JAKARTA – Program Makan Bergizi Gratis (MBG) tidak hanya ditujukan untuk memenuhi kebutuhan makan anak di sekolah. Pemerintah juga ingin memastikan program tersebut memberikan dampak jangka panjang terhadap status gizi, semangat belajar, kehadiran di sekolah, serta pembentukan kebiasaan hidup sehat peserta didik.

Badan Gizi Nasional (BGN) menegaskan, keberhasilan MBG tidak cukup diukur dari jumlah makanan yang dibagikan maupun banyaknya penerima manfaat. Dampak program terhadap kondisi penerima manfaat menjadi ukuran yang lebih penting.

Kepala BGN Sudaryono mengatakan, MBG sejak awal dirancang sebagai program intervensi gizi yang hasil dan dampaknya dapat diukur dalam jangka panjang. Karena itu, pemerintah mendorong pemantauan perkembangan setiap penerima manfaat melalui integrasi data dengan kementerian dan lembaga terkait.

“BGN ini tidak hanya ngasih makan orang, kemudian kenyang selesai, enggak. Tapi output dan impact yang kita inginkan adalah si A yang ber-NIK ini, yang sekolah di SD ini, itu kemudian setelah diberikan MBG selama sekian bulan di catatan sistemnya Kementerian Kesehatan bisa kita tarik datanya, sehingga kita bisa tahu perkembangan gizinya,” ujar Sudaryono.

Hal itu disampaikan Sudaryono seusai Rapat Dengar Pendapat (RDP) dengan Komisi IX DPR RI, Kamis (3/9/2026).
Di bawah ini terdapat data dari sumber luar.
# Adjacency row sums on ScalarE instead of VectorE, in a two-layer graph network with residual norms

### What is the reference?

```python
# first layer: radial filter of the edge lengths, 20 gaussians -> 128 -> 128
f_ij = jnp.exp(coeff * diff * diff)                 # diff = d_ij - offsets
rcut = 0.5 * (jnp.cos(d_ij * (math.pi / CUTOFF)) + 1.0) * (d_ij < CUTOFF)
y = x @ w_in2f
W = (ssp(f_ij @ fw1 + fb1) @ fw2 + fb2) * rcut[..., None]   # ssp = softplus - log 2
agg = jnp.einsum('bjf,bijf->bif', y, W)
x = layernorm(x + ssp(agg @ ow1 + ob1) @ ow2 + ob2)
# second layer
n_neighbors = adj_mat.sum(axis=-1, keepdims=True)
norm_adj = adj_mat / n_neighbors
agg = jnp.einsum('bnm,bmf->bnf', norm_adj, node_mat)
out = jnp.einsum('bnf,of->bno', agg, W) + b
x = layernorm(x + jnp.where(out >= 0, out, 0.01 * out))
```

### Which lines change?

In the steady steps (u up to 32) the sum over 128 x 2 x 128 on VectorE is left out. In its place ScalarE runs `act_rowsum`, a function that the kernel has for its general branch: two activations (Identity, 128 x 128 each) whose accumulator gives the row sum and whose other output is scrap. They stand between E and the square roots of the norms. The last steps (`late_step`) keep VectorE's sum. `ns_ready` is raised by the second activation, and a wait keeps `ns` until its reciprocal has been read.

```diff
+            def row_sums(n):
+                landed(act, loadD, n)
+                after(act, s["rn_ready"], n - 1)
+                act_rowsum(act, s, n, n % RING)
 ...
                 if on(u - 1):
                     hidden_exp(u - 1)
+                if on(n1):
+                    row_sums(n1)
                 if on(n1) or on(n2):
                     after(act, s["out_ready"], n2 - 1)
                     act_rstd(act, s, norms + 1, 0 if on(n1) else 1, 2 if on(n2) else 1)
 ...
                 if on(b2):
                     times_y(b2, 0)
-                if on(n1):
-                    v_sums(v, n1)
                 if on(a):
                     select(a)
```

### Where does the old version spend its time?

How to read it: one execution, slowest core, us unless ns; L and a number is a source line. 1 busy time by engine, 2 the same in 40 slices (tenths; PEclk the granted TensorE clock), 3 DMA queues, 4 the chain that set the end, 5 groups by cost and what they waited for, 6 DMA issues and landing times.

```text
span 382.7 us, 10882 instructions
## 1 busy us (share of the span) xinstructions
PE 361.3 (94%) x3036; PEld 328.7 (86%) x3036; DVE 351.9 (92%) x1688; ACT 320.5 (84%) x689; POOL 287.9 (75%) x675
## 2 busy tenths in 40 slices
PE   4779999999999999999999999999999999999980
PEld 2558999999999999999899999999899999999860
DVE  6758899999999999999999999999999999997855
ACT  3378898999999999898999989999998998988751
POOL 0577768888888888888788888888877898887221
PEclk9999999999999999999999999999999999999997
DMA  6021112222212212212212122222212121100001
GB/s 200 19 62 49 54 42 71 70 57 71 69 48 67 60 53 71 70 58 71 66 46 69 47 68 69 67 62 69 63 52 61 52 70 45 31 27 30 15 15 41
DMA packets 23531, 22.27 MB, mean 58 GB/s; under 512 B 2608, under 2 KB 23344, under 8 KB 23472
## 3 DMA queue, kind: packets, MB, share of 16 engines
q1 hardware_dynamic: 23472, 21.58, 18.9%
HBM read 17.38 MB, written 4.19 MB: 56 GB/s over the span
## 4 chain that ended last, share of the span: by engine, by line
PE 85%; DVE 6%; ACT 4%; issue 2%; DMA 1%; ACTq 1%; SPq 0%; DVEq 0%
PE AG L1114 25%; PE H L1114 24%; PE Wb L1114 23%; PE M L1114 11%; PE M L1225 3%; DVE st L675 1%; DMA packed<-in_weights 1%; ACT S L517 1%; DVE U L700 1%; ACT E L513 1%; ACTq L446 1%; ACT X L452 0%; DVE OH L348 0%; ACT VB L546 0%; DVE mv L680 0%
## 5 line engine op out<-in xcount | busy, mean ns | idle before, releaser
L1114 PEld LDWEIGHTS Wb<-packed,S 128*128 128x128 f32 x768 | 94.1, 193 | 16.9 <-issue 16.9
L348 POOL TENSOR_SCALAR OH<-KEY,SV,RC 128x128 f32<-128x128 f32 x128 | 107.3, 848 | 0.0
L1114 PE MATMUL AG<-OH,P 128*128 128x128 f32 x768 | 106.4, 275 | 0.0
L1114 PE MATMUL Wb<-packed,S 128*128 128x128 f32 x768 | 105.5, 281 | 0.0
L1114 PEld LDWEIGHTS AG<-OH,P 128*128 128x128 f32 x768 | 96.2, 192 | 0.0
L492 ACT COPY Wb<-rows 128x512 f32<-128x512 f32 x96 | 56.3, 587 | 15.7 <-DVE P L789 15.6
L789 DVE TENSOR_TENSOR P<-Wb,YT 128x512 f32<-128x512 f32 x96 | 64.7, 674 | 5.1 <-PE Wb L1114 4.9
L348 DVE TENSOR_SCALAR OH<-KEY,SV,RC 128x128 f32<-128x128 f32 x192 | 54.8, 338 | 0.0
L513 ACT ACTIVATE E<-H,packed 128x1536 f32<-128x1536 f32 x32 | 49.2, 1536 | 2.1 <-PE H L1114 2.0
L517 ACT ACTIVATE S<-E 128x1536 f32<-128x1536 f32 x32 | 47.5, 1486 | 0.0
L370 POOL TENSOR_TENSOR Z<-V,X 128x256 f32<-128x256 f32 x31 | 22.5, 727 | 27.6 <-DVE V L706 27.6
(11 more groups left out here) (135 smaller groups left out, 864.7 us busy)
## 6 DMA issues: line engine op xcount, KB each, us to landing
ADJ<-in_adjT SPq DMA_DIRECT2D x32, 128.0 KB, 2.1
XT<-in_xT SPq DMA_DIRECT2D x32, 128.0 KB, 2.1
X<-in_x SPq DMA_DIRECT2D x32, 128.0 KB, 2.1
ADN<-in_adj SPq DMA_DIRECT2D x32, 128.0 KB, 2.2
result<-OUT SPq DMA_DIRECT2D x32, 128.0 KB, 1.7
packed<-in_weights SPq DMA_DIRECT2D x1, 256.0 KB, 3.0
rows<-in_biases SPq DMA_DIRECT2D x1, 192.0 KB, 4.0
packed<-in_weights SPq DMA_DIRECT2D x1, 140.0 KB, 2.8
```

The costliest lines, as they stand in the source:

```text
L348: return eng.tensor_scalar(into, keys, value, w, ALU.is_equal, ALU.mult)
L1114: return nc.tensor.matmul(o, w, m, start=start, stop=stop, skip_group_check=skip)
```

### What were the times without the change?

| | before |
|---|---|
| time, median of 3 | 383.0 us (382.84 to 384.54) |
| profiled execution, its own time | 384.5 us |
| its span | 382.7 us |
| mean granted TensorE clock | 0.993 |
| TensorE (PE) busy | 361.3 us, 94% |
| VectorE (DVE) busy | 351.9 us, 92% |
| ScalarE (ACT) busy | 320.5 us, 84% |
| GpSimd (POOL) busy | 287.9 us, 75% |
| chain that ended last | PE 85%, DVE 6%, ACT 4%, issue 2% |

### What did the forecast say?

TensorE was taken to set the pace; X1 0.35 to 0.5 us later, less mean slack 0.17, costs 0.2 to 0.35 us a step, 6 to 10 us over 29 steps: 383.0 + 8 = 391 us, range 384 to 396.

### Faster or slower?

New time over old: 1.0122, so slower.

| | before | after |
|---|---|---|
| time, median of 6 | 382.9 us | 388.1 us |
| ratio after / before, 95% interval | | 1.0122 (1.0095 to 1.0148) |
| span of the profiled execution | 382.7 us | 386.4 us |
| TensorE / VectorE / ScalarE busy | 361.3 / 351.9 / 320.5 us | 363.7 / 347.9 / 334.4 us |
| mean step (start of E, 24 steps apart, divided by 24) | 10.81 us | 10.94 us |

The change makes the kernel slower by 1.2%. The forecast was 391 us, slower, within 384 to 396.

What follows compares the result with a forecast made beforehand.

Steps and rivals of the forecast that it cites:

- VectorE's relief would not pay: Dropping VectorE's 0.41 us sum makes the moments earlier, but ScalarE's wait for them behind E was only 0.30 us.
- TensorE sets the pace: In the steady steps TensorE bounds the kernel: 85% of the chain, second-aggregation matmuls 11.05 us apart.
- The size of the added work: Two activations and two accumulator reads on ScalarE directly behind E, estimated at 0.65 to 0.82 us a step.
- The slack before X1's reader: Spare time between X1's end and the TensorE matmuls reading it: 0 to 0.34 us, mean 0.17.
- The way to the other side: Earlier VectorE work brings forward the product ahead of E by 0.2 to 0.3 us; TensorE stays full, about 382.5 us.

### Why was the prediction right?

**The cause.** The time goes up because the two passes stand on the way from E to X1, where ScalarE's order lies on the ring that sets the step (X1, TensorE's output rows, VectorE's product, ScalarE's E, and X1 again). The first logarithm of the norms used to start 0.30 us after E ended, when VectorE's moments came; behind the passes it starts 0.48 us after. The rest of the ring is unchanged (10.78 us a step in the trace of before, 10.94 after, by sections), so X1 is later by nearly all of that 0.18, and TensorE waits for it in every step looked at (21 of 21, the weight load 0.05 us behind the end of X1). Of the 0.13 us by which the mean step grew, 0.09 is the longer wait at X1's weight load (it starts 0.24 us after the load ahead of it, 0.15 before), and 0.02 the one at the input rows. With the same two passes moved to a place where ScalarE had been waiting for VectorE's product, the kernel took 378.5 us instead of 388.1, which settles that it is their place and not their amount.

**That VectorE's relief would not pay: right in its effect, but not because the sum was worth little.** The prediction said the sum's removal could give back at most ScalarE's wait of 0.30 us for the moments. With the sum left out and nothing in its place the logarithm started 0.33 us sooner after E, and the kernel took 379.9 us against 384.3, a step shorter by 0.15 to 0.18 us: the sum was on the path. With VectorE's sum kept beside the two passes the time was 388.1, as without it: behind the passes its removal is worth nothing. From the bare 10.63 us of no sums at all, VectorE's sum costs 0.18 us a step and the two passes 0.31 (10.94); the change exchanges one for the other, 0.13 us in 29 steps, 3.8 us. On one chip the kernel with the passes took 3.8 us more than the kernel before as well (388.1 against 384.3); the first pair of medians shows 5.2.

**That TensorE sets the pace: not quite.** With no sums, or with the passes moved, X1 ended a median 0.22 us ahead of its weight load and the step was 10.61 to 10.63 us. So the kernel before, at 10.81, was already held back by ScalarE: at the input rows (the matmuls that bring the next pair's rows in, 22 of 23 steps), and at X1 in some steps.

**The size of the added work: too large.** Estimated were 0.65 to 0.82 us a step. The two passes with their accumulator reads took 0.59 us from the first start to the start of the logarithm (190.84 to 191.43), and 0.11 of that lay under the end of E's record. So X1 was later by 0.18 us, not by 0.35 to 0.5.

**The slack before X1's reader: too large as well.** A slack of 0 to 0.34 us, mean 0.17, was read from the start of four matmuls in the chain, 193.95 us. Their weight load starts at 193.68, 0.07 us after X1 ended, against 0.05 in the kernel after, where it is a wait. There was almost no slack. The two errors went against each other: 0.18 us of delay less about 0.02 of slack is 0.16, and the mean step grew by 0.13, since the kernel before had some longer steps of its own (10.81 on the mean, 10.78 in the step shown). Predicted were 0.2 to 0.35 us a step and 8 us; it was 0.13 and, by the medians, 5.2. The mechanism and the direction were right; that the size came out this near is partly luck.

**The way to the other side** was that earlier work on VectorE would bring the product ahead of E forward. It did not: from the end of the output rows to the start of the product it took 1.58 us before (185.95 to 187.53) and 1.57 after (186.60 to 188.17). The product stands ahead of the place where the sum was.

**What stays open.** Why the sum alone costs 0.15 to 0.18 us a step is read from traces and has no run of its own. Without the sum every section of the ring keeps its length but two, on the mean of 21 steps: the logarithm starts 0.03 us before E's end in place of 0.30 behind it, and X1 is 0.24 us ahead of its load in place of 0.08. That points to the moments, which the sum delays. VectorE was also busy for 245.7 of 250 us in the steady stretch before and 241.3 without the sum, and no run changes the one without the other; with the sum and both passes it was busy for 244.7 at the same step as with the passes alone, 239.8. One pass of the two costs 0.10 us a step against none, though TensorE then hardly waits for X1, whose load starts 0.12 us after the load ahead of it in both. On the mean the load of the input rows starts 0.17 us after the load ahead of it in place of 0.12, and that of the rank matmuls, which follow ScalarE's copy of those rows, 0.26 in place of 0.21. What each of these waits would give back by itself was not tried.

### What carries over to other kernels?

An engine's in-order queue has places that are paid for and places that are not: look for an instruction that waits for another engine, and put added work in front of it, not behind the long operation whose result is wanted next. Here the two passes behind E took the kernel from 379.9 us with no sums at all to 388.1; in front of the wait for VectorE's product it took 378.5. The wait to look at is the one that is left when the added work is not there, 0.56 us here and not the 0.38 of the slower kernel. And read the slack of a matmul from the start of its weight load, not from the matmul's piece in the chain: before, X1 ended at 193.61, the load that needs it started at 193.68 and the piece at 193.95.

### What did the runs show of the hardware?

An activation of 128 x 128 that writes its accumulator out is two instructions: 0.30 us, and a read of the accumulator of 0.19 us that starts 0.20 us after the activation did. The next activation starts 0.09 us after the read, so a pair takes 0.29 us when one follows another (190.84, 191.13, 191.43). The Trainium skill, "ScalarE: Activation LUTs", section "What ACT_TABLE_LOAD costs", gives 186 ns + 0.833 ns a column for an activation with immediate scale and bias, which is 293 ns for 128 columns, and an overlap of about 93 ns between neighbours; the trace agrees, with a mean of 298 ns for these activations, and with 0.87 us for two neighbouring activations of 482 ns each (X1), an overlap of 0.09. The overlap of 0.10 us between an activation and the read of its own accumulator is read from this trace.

Menurutnya, pendekatan tersebut memungkinkan pemerintah melihat perubahan kondisi kesehatan anak secara lebih terukur, mulai dari sebelum memperoleh intervensi hingga perkembangan setelah menerima makanan bergizi secara rutin dalam periode tertentu.

Sudaryono mencontohkan, pemerintah nantinya dapat mengetahui apakah anak yang sebelumnya mengalami kekurangan berat badan menunjukkan perbaikan setelah mendapatkan asupan bergizi melalui program MBG.

“Yang tadinya kurus tambah gemuk enggak. Yang tadinya underweight itu jadi kemudian normal enggak. Yang tadinya pendek jadi tinggi, enggak, dan lain-lain,” jelasnya.

Tak Hanya Mengukur Kondisi Gizi

Dampak MBG juga diharapkan terlihat dari aktivitas anak di lingkungan sekolah. Salah satu indikator yang ingin dipantau adalah semangat belajar dan tingkat kehadiran peserta didik.

Anak yang sebelumnya memiliki tingkat kehadiran rendah diharapkan menjadi lebih aktif mengikuti pembelajaran setelah kebutuhan gizinya mendapat perhatian.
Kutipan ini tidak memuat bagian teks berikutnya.